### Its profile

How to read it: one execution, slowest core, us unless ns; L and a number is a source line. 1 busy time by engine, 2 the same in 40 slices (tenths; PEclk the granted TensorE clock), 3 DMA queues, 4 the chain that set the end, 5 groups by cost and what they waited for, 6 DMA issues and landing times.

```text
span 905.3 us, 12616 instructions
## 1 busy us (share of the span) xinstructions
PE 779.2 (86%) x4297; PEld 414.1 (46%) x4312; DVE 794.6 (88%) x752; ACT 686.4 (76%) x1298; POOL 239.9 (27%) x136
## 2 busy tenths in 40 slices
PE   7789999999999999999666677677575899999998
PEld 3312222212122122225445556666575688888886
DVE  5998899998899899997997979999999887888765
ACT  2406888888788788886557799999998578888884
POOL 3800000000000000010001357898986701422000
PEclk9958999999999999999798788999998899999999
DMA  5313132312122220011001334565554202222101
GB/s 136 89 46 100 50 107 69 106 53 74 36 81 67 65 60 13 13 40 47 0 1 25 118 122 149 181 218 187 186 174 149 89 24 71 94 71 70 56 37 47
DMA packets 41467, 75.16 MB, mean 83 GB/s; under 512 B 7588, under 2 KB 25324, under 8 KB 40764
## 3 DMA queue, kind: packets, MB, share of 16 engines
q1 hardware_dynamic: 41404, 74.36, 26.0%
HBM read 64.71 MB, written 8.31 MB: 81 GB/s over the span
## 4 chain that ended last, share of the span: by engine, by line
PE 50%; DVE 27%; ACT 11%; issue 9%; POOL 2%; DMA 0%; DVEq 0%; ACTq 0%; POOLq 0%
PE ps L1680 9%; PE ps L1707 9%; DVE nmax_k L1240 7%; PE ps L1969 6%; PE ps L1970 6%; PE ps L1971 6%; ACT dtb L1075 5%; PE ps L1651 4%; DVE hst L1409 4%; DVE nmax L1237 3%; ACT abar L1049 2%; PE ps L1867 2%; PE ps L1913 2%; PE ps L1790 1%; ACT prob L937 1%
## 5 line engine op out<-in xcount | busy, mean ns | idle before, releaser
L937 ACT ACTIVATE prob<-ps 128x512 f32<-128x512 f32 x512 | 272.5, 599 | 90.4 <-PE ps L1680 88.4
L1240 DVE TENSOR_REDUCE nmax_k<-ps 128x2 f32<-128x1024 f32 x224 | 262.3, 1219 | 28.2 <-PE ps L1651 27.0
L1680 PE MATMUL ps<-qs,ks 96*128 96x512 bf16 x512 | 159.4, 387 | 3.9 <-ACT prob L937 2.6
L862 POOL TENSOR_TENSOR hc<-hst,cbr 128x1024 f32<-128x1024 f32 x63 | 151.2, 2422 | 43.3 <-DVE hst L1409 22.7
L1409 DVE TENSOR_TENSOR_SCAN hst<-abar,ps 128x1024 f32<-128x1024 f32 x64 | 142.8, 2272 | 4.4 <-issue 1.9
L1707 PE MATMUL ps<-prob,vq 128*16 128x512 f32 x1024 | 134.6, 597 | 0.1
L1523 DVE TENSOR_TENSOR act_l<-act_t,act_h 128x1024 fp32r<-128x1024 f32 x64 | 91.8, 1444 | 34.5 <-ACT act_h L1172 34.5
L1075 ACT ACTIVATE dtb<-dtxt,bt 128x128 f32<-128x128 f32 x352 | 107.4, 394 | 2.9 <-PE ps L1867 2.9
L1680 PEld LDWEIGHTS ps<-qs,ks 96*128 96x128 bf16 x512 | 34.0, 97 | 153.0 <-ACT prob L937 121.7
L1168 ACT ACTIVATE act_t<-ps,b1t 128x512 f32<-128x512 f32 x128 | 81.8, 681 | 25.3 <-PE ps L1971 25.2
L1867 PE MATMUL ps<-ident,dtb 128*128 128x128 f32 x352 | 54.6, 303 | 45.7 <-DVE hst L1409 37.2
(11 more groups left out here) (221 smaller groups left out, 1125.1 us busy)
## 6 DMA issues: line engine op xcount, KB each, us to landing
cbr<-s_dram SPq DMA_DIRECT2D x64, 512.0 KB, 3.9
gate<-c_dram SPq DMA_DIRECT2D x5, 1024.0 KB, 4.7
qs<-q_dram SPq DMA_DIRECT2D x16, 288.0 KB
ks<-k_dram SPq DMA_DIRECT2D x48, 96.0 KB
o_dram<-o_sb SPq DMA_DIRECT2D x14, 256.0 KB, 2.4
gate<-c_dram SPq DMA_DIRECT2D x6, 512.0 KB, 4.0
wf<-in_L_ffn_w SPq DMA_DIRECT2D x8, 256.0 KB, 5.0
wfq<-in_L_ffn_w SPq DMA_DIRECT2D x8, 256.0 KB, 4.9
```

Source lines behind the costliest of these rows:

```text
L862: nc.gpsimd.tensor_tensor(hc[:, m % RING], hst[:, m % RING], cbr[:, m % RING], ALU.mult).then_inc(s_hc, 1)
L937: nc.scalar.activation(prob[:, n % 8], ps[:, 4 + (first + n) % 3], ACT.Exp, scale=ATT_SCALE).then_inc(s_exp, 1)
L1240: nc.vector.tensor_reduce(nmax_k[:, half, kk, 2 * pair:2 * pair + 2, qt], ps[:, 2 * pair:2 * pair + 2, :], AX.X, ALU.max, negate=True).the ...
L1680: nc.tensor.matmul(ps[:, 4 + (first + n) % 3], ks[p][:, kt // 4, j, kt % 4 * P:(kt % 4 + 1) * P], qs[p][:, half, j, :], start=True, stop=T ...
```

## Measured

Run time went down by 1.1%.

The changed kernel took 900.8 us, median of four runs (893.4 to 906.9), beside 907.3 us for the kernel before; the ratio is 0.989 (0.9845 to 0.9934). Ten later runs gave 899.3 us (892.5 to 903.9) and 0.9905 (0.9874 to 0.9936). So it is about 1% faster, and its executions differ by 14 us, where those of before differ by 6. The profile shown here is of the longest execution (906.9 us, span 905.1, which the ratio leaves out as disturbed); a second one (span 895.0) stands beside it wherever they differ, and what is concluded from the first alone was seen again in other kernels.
==
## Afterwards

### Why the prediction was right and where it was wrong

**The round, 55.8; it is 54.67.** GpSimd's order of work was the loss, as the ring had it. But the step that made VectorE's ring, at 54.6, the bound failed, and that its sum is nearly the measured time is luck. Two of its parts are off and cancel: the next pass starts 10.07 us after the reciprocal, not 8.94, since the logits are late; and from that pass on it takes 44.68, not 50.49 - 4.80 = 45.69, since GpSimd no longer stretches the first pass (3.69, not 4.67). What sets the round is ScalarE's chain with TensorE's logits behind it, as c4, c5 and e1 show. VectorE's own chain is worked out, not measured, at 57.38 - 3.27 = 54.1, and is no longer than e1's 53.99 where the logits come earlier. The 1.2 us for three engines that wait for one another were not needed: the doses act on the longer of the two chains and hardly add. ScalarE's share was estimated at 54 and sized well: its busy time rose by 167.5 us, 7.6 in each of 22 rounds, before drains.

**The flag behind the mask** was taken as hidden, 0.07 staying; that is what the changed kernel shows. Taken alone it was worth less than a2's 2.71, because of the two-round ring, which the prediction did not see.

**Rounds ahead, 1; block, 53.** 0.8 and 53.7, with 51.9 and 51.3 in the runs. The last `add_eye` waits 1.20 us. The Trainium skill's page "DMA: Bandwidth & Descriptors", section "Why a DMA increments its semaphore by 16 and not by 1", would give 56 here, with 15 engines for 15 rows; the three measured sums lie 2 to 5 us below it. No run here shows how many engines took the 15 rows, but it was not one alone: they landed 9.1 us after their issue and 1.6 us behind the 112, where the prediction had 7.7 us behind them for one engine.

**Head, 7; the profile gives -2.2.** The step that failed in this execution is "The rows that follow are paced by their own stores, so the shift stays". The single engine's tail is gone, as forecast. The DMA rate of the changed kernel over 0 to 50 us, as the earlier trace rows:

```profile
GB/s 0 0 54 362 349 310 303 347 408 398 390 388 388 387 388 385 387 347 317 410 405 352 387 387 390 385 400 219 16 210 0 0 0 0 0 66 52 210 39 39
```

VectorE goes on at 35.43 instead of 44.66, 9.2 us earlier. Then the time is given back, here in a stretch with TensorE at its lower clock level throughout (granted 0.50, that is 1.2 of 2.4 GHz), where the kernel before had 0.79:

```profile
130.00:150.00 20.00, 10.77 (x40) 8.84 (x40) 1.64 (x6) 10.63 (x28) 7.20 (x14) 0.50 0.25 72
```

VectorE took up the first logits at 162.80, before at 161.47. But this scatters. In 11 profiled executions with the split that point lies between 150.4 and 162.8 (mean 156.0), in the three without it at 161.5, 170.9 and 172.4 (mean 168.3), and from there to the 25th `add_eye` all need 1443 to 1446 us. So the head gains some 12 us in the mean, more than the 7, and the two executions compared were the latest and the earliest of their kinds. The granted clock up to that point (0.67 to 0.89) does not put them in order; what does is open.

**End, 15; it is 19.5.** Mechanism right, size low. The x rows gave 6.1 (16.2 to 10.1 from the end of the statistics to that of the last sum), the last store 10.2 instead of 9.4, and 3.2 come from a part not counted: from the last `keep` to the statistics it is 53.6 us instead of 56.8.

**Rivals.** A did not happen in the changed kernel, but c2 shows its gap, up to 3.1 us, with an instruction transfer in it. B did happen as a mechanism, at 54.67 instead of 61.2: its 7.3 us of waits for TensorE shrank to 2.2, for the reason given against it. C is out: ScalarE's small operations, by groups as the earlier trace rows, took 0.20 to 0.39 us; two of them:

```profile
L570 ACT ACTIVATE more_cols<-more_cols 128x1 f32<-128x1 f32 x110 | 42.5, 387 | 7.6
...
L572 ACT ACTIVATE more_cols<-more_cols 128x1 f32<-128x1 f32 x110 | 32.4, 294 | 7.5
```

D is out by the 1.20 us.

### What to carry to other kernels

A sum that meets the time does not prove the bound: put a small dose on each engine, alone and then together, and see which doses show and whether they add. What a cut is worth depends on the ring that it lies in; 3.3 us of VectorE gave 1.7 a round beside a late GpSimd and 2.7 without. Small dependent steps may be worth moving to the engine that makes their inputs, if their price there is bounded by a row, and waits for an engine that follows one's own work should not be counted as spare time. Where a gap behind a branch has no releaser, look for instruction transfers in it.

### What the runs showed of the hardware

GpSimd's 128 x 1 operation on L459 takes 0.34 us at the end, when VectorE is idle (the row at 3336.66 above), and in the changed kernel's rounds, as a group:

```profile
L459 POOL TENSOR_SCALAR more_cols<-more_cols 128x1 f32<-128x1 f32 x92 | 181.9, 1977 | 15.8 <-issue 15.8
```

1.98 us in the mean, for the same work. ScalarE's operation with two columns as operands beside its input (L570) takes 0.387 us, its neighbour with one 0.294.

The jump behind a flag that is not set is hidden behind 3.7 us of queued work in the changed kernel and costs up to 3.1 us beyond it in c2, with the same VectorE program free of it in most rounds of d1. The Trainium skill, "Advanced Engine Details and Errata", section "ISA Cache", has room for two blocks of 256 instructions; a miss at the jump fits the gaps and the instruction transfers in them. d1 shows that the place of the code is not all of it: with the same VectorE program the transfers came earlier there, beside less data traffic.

# TASK ITEM
Within the material above, find every line containing the word "xcount" and copy it.

# PROBLEM SOLUTION
## 5 line engine op out<-in xcount | busy, mean ns | idle before, releaser
## 6 DMA issues: line engine op xcount, KB each, us to landing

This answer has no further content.